Before I begin, some background: There are few things in this world on which I could be considered an expert, fewer things still on which you should blindly accept what I say. I am the first to admit this. However, when it comes to FCBD…I’m da Man. No, seriously. I’m the guy. I was there from the beginning and I made the event happen. This isn’t me bragging — I’m just establishing my bona fides when it comes to FCBD. In December of 2001, the higher-ups at Diamond came to me and said, “Hey, there’s this idea to give away a bunch of comics. Do you think it’s doable?” I said, “Sure.” They said, “Great — you’re in charge.”
And for three years, that’s what I did — I ran FCBD on top of all of my other duties at Diamond, and it was fun, it was grueling, it was rewarding, it was sort of crazy, it was frustrating, and — weirdly enough — it worked.
In the comic book industry, we launched Free Comic Book Day on a budget that could charitably be described as “shoestring” and more accurately described as “non-existent.” And yet we gave away millions of comic books around the world, raised awareness of the art form, gave stores a “second Christmas” in terms of sales, and — best of all — got some great comics into the hands of some folks who wouldn’t otherwise have had them.
The book could benefit from a similar concept. I’m not talking about blindly mimicking Free Comic Book Day and having an annual Free Book Day across the globe (though if someone wants to pull it off, great!). I’m mean leveraging the power of free and the strength that comes from throwing an entire industry’s weight behind a cause and a promotion.
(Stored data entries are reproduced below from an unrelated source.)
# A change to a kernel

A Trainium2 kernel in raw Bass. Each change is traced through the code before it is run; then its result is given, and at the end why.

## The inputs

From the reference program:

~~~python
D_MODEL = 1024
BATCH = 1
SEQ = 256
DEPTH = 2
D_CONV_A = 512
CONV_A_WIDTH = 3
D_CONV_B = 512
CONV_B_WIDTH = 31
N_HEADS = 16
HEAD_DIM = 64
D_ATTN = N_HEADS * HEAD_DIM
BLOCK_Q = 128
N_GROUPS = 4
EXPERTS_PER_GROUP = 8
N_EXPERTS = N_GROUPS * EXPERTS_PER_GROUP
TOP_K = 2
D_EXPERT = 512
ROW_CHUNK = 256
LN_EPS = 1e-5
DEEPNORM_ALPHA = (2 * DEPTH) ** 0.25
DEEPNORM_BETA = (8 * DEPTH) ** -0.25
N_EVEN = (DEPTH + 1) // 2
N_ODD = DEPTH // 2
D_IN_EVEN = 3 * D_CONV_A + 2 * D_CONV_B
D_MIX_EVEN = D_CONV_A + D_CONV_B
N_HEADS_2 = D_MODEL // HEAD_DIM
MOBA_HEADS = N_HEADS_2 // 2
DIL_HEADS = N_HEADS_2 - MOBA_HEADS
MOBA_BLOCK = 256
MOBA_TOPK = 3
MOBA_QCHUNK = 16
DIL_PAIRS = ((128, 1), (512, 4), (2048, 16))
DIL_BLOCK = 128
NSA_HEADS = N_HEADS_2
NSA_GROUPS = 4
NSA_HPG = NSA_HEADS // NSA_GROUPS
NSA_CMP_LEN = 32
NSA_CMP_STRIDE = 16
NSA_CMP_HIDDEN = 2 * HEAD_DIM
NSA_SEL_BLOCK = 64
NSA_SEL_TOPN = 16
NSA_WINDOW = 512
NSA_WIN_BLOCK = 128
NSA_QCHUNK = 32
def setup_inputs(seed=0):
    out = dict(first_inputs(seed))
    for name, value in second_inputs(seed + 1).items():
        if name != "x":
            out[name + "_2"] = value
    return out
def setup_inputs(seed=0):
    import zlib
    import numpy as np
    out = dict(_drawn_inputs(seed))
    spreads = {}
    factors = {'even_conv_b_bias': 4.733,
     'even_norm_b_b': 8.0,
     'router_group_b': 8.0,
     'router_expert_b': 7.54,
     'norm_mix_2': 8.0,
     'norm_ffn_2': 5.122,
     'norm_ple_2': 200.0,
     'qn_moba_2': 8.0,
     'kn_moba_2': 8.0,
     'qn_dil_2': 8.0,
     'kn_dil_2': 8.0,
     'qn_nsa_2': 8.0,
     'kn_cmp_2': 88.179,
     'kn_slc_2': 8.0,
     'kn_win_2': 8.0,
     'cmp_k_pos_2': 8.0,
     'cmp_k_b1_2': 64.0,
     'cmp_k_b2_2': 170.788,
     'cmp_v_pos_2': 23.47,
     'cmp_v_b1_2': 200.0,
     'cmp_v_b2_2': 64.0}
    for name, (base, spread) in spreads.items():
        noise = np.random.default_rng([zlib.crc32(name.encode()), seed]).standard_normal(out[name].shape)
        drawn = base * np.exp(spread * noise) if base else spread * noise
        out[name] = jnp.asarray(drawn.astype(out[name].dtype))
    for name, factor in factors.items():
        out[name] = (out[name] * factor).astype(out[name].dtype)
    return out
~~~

We don’t have to give away entire books. Maybe we could produce and give away special compilations of excerpts or special printed excerpts or special e-books. I don’t know. I don’t pretend to know. There are lots of ideas and lots of possibilities. The important thing is establishing that connection I discussed last time — having publishers see readers as their ultimate customers, communicating with them, even if the sales channel still has a distributor and/or retail store interposed. When publishers understand how to sell to readers, sales will go up. Simple as that. When publishers understand how to sell to stores, sell-in may be great, but sell-through will always be dicey and subject to the time-honored business technique officially known as “crossing your fingers.”
Exactly what we do is less important than that we do something. Sound crazy? Sound wasteful? It is, to a degree, but recall the old tongue-in-cheek advertising maxim: “Half of all advertising money is wasted. Now if we could only figure out which half.” The only way to find out is to try things and see what works.
What I learned from Free Comic Book Day was this: It’s better to try something than to try nothing. I can’t tell you how many boneheaded, idiotic ideas I had when I was running FCBD. But each one taught me something and then I moved on to the next idea on the pile. Since I had no budget and — especially in that first year — no expectations at all, I had the freedom to try whatever I wanted. As long as it didn’t cost money.
That’s all fine and good, you say, but still — Why would any publisher join an organization and/or support an effort that might raise awareness of its competition? Well, let me tell you.
Let’s say you are Publisher X, and you have a terrific new book coming out soon. People who love the books of Big Author are gonna love it. Only problem is, you have no way of talking to Big Author’s fans because Big Author is published by someone else. Unless there’s some kind of cross-promotion going on.
But why on earth would Big Author’s publisher agree to this? What’s in it for them?
I’ll tell you what’s in it for them: Big Author’s publisher has a new book coming out from Newbie Author. And Newbie Author’s book would totally appeal to readers of Author Z. And guess who publishes Author Z?
That’s right: You do. Publisher X.
You scratch my back, I scratch yours. It’s as old as the oldest primates, friends, and it works. A rising tide lifts all boats, or whatever other cliché you prefer. Makes no difference to me.
It’s a notion that the comic book industry — riddled with internecine, juvenile conflicts dating back decades — was never able to fully embrace. But book publishing might be able to because in book publishing the AUTHOR, not the publisher, is the brand.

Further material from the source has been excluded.